*** Extracted records ***

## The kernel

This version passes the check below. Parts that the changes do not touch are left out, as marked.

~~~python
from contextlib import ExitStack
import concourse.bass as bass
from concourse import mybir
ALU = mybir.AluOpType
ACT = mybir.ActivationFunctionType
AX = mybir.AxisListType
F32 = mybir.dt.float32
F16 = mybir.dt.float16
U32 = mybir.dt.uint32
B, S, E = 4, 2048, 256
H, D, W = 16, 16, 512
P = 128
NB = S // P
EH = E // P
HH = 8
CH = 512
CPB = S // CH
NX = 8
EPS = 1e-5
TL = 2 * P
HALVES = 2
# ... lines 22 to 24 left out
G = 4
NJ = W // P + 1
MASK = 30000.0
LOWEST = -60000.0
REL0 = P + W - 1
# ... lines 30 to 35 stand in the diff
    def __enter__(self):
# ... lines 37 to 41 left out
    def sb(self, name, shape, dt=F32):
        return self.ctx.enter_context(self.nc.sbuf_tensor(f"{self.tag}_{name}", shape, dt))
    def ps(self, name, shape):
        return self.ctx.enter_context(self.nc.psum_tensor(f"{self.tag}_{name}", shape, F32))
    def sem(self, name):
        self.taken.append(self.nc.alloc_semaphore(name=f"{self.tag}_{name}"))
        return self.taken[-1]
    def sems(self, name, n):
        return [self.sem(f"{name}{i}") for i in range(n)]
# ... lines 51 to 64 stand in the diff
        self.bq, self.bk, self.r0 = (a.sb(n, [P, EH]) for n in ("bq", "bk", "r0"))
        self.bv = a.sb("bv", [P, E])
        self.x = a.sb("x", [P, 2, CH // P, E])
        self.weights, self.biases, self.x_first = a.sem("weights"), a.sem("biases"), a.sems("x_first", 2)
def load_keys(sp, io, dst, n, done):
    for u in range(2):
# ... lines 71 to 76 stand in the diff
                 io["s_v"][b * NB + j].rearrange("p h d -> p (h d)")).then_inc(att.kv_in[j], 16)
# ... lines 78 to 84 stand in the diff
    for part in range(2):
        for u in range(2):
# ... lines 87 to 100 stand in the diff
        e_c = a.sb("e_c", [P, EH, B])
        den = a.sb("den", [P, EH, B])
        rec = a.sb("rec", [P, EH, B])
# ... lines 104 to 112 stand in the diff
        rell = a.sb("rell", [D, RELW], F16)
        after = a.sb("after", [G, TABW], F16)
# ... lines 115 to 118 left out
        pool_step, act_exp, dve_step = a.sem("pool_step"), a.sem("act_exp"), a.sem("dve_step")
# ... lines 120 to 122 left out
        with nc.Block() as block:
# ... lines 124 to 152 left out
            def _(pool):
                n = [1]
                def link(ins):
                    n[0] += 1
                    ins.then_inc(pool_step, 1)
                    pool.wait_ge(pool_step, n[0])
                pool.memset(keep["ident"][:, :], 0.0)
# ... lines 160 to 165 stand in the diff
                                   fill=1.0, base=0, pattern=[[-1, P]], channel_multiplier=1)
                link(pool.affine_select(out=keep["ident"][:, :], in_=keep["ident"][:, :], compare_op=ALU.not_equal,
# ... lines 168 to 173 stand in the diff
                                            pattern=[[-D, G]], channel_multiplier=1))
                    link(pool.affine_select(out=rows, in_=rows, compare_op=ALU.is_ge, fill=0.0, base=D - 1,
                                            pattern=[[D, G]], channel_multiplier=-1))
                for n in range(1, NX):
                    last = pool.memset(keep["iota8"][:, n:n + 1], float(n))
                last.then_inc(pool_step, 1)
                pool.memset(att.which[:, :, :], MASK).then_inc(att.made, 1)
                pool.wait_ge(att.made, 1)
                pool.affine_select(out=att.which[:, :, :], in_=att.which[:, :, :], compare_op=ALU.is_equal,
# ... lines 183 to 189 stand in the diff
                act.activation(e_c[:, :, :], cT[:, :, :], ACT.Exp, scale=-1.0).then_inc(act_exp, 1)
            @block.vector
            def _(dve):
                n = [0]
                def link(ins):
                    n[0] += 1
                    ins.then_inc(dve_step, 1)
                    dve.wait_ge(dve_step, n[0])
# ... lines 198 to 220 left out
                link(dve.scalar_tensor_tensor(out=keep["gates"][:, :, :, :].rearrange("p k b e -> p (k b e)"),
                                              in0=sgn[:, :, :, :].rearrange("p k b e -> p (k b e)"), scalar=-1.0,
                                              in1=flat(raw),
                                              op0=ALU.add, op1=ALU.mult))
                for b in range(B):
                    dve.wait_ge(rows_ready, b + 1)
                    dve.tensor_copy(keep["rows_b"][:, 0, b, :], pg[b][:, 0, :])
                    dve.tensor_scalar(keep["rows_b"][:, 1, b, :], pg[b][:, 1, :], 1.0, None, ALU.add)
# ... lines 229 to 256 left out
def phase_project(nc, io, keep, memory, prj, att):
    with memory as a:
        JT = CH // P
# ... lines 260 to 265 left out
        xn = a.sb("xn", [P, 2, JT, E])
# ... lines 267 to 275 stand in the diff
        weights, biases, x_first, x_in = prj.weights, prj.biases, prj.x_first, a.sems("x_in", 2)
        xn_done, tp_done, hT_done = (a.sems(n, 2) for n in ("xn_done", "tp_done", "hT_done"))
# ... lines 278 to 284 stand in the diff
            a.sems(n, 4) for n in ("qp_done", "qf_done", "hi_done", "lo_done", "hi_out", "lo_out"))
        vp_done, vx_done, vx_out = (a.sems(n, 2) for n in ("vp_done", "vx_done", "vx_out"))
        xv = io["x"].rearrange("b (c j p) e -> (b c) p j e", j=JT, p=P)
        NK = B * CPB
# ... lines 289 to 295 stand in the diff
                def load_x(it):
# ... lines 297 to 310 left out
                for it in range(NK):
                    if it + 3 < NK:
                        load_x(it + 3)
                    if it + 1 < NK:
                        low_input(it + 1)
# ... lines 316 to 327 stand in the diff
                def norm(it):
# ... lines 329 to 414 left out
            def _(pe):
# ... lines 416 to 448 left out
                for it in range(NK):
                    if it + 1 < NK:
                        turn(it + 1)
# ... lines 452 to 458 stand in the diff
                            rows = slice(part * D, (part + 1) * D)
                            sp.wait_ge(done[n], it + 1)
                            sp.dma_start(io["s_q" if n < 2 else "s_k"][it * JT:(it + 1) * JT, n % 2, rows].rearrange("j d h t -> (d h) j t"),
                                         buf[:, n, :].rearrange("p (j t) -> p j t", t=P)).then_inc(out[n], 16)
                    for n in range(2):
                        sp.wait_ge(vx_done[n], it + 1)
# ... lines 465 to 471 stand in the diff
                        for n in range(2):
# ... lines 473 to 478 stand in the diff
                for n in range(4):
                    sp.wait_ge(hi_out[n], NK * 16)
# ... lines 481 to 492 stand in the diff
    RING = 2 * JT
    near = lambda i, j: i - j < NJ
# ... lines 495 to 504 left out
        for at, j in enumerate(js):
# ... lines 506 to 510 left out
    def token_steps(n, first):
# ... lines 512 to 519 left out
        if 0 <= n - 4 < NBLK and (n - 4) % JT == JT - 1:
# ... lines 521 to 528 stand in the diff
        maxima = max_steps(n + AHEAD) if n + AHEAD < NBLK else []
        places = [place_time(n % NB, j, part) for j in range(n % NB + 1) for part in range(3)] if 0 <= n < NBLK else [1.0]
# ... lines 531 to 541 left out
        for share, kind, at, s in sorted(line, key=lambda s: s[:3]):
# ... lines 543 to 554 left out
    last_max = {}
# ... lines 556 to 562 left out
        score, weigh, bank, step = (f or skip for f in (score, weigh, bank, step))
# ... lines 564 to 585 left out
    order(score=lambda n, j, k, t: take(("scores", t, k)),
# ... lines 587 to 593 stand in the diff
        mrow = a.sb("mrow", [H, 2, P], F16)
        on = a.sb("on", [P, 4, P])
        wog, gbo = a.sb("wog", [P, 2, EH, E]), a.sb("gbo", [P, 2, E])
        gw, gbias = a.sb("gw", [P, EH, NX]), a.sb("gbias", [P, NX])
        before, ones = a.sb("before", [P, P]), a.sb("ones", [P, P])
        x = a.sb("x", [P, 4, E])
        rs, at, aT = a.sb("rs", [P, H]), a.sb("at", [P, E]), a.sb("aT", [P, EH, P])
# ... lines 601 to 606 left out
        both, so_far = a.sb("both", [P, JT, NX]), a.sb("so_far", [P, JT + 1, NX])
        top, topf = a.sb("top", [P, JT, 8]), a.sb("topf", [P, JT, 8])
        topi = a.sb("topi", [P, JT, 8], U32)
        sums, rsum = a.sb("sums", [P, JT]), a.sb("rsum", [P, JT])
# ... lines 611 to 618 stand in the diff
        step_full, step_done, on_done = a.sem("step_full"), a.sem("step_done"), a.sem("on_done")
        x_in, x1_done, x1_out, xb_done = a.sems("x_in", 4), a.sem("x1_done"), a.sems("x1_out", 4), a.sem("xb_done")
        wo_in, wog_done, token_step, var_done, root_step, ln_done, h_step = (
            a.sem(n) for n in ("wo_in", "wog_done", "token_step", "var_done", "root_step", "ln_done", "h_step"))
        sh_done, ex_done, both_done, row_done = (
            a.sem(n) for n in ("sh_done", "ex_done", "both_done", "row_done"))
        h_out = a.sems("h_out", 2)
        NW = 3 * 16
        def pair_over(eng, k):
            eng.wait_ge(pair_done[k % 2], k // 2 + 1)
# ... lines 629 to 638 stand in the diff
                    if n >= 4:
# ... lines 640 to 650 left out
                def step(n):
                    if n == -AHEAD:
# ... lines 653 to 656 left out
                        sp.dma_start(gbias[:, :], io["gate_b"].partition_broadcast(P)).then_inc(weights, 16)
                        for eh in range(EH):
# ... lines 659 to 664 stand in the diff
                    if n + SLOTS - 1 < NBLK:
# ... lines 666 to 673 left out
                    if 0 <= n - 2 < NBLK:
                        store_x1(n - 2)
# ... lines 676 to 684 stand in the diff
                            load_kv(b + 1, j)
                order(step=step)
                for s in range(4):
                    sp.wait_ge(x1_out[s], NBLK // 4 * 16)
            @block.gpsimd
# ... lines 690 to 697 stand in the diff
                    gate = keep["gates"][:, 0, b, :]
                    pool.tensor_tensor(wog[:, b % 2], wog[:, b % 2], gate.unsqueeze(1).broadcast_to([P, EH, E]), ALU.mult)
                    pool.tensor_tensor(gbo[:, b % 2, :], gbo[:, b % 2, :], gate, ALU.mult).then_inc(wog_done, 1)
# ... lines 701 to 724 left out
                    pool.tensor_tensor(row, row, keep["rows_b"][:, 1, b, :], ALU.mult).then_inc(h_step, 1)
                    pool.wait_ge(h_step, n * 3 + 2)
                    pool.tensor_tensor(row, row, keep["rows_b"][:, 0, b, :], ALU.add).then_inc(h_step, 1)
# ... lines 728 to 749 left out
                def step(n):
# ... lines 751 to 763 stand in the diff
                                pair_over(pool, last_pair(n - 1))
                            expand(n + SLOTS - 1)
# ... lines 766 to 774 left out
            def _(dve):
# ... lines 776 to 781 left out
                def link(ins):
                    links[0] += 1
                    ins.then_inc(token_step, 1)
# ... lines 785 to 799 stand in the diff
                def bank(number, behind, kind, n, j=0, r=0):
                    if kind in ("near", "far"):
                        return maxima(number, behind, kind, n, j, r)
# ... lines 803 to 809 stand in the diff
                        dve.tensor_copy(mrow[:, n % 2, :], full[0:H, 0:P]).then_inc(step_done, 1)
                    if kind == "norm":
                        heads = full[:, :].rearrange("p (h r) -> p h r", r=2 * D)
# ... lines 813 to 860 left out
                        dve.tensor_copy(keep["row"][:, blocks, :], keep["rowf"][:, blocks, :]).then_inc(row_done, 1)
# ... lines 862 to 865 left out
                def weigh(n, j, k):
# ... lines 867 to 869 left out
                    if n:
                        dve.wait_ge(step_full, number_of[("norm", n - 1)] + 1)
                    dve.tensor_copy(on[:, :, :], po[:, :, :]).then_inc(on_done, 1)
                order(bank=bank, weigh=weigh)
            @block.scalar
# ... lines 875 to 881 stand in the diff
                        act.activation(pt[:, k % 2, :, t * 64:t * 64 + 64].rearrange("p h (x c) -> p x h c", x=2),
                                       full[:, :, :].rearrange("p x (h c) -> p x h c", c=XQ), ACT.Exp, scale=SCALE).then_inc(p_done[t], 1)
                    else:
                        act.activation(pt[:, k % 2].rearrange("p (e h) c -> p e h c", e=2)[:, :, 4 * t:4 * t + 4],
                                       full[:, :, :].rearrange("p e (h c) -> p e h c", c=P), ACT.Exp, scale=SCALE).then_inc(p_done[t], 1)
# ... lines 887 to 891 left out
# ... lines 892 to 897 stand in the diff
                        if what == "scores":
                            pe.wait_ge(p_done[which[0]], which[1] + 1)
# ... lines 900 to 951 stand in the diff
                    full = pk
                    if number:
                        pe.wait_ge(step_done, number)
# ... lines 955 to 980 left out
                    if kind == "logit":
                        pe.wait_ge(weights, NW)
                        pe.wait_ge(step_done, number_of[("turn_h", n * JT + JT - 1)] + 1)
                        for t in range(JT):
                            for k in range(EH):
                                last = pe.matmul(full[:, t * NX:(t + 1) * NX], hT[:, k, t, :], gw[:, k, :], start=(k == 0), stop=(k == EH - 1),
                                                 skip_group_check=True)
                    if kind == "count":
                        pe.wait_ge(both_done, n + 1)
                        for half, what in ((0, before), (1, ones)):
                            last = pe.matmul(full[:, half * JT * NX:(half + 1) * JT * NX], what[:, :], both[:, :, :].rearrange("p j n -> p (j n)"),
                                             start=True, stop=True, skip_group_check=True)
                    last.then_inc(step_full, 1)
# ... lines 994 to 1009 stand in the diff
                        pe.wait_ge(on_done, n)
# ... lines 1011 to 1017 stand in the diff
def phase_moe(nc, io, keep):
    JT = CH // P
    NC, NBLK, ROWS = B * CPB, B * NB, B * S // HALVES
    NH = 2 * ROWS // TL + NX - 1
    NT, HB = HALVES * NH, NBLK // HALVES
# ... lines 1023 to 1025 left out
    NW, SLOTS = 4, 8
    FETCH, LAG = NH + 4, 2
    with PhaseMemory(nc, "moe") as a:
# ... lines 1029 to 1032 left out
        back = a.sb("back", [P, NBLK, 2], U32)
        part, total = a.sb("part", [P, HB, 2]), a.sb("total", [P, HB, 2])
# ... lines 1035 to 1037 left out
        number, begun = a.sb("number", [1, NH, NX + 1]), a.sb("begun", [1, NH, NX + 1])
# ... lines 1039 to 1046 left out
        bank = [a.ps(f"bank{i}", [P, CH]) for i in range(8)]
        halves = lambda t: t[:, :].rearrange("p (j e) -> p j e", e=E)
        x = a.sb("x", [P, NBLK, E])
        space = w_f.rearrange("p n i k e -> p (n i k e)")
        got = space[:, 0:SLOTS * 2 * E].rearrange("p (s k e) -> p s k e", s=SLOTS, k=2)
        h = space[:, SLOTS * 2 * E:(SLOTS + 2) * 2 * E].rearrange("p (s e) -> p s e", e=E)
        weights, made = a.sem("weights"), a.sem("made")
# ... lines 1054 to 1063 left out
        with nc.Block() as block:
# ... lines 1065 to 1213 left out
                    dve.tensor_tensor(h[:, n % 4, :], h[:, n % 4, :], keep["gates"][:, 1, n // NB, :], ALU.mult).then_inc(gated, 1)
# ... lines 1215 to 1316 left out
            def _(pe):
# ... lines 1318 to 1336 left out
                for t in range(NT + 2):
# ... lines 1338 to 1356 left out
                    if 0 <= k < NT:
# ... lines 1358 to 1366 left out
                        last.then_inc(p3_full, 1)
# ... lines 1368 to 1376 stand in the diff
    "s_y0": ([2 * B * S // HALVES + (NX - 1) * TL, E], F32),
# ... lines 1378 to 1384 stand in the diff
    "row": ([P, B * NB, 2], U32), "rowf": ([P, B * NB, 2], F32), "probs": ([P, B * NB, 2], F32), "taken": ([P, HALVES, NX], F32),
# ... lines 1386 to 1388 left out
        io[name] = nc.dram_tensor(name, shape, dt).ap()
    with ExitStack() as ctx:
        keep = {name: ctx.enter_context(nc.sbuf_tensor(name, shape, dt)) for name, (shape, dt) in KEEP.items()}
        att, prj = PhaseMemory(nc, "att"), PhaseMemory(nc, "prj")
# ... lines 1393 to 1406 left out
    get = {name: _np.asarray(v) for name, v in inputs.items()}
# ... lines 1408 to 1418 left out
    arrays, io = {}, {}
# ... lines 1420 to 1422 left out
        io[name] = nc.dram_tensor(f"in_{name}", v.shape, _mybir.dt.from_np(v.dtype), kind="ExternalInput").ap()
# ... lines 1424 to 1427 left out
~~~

*** End of Extracted records ***

▶ **Directions**
Only the lines above from the one with "last = pe.matmul(full[:, t" through the one with "for half, what" should be duplicated, character for character.

▶ **Your solution**
                                last = pe.matmul(full[:, t * NX:(t + 1) * NX], hT[:, k, t, :], gw[:, k, :], start=(k == 0), stop=(k == EH - 1),
                                                 skip_group_check=True)
                    if kind == "count":
                        pe.wait_ge(both_done, n + 1)
                        for half, what in ((0, before), (1, ones)):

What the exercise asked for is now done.